That distinction was lost on the audience at this year’s Essence Music Festival. Despite an hour-long performance in which D’Angelo crooned, played the piano, and danced (yes, danced!) ’til he was covered in sweat, the crowd was glaringly unresponsive. There were valid critiques that D’Angelo didn’t perform most of his classics. (“Untitled (How Does It Feel)” and “Lady” came later in his set.) But for the most part, folks were in an uproar about his appearance: his teeth, his “unkempt” hair, and his stomach. A woman behind me even remarked that he had a “pouch” and needed a “Clarisonic” cleansing tool for his skin.

In his first interview in more than a decade with GQ, D’Angelo lamented how his image as a sex symbol came to overshadow his music. He spoke of painful, embarrassing moments when he would take the stage with his band in tow and hear cries of “Take it off” from the audience. He was being regarded and treated as a “piece of meat,” and in many ways, it was dehumanizing to him. To be sure, D’Angelo’s legendary “Untitled (How Does It Feel)” video set the precedent by portraying him as a sex symbol. But in our celebration of skin, abs, and muscles, we forgot about the music.
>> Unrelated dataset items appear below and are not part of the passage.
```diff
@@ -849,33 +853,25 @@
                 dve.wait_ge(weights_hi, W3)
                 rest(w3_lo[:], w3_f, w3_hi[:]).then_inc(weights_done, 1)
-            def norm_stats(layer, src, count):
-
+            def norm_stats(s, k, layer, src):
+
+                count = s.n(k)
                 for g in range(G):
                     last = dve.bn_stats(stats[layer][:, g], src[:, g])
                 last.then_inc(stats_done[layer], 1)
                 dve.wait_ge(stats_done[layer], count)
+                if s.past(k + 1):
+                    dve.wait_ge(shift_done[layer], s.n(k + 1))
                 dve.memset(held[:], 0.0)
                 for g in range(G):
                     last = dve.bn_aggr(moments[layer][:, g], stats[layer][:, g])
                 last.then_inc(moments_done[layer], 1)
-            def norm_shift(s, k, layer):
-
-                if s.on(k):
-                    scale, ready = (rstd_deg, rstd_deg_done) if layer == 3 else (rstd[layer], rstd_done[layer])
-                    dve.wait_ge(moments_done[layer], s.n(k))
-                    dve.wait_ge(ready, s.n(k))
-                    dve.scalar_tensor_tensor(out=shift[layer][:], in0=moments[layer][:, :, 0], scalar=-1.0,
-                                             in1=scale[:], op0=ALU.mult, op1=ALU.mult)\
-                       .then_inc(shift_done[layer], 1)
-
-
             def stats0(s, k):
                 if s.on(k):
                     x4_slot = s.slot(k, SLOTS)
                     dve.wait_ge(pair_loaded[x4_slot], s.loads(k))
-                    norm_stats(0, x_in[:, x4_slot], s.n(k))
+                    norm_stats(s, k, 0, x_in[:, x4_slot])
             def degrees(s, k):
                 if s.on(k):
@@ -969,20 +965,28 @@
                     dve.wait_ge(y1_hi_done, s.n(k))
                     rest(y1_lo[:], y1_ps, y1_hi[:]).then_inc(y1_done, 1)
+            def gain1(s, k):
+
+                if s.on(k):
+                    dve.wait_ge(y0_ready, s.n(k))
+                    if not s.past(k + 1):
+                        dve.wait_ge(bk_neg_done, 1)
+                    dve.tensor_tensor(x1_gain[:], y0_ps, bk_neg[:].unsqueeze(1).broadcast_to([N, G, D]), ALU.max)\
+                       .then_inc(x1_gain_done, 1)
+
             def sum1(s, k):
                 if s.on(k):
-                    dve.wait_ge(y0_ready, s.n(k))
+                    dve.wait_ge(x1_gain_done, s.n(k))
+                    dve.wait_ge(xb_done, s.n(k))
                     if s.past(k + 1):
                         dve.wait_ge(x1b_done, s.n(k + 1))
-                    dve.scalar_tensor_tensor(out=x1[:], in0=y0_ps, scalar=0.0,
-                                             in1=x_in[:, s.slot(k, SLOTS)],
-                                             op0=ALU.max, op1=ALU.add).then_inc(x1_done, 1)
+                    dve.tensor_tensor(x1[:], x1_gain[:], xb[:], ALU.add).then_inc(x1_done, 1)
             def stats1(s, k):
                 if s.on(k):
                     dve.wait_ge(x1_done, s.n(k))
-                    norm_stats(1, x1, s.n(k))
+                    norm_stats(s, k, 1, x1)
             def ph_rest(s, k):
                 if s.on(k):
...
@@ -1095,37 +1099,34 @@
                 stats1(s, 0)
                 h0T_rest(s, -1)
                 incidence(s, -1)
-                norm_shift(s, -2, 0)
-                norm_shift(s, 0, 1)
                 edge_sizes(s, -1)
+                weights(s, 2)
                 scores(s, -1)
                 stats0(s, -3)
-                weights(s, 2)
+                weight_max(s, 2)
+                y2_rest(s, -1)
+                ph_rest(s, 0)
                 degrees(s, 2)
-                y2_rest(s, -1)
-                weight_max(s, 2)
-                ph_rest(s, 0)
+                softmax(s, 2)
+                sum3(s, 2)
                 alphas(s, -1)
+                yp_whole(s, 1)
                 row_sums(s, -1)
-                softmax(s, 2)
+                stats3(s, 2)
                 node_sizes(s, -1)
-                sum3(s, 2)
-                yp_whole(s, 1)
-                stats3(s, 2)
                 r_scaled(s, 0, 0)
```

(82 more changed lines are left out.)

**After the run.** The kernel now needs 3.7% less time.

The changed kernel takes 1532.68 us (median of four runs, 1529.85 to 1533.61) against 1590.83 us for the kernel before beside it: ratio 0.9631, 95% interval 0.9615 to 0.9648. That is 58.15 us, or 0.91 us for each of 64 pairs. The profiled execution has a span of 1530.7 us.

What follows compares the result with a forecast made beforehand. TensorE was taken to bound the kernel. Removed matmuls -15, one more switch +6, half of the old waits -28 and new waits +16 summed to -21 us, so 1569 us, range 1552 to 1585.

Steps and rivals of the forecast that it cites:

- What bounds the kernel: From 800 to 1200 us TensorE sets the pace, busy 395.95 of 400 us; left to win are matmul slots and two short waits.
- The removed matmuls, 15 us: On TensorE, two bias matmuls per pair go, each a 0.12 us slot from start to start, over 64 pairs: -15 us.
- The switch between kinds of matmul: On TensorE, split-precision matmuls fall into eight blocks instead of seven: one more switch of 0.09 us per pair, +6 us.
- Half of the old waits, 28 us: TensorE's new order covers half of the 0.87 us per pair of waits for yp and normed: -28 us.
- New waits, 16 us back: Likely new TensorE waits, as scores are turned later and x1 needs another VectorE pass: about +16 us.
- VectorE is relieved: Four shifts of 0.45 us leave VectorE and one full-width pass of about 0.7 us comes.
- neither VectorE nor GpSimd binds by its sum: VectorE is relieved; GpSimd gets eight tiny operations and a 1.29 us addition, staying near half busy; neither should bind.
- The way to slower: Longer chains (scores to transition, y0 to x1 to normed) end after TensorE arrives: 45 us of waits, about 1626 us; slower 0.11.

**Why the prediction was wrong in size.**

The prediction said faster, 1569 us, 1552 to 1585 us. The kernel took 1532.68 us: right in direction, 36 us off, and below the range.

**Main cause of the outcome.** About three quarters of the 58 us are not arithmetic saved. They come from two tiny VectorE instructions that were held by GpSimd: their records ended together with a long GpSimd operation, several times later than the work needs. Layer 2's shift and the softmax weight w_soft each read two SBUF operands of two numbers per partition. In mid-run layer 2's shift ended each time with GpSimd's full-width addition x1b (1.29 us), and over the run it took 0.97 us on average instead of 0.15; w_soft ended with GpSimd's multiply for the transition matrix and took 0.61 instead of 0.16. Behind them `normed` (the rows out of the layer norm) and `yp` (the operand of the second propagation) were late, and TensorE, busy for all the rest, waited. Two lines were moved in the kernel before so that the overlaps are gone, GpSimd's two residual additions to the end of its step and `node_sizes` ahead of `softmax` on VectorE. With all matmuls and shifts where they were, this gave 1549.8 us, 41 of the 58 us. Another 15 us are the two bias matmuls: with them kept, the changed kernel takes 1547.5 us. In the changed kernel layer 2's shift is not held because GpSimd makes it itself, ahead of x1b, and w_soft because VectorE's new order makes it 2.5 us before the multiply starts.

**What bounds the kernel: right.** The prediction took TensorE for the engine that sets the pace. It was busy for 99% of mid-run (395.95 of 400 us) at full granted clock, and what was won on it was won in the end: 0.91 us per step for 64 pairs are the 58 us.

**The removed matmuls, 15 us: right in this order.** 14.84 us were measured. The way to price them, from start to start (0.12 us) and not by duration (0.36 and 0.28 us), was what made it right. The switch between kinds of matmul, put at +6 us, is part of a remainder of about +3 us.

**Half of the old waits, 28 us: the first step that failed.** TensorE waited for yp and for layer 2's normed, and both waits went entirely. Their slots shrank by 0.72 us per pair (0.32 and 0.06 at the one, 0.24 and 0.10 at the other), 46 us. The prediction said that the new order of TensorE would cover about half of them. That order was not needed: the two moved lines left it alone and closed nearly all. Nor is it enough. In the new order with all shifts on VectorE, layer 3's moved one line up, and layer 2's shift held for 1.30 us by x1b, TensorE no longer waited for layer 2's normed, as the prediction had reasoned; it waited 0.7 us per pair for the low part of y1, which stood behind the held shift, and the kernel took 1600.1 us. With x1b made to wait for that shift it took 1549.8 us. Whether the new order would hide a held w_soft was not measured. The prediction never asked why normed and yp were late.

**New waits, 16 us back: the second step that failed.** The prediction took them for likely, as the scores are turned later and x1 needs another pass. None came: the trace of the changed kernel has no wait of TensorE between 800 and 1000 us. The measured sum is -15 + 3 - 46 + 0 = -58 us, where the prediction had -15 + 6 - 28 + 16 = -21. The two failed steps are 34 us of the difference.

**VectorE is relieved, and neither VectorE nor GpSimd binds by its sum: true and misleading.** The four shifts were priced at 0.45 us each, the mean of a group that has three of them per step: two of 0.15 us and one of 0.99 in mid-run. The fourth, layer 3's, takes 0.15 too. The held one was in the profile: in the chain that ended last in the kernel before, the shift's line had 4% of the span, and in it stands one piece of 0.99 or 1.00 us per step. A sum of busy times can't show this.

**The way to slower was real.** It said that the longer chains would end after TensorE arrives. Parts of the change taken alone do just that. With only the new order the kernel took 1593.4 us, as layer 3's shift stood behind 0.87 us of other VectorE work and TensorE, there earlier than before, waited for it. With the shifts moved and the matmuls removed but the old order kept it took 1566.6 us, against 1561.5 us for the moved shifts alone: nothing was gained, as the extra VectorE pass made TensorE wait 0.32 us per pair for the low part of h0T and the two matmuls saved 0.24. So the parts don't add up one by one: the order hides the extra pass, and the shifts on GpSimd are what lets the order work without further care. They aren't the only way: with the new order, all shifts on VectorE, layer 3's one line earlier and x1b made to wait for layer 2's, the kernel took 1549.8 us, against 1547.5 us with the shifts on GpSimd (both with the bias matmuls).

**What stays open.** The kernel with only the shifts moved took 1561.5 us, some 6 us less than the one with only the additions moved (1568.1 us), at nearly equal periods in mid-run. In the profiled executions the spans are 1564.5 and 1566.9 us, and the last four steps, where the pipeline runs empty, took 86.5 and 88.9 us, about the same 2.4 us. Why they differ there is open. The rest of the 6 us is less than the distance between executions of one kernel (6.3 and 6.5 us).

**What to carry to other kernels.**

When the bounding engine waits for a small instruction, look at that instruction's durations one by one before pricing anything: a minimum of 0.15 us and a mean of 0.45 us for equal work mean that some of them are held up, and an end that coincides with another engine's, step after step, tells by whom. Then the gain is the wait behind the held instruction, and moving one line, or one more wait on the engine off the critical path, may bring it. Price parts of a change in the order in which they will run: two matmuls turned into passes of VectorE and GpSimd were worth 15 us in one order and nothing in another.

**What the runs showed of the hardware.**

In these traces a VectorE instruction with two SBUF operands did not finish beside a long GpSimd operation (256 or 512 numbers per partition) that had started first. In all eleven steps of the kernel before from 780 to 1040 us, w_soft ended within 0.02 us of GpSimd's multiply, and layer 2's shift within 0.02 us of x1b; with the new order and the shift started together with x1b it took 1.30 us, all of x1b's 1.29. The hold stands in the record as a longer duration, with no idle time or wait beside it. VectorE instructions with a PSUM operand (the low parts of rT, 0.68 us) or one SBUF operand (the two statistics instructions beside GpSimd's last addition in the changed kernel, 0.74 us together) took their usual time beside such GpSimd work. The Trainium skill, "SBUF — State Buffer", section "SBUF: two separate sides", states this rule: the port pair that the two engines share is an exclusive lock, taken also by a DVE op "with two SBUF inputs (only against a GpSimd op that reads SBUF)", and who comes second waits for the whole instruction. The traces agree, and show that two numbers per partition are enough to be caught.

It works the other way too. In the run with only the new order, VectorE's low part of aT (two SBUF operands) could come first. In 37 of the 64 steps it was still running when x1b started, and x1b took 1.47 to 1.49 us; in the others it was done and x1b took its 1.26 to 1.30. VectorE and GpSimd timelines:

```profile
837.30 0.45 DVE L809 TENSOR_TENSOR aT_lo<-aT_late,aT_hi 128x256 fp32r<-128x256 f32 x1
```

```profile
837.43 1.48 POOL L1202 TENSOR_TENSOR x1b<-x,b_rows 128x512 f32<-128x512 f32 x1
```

Sadly, that pattern was perpetuated Friday night. The man poured out his heart onstage. His voice was flawless. His band, which included The Time’s Jesse Johnson on guitar, sounded better than ever. But the question on everyone’s minds was: “Where are his abs?”

If D’Angelo stepped away from the mic at any point during the show, and tugged at his black motorcycle vest to reveal a toned stomach underneath, the audience may have erupted in applause. But late Friday night, as he walked offstage after his first extended concert in the U.S. in 12 years, the Superdome fell silent, with his once-celebrated career hanging in the balance.

What are your thoughts, Clutchettes? Do you think D’Angelo is being judged too harshly by his appearance? Should he put more effort into his look since that’s what he’s known for? Discuss.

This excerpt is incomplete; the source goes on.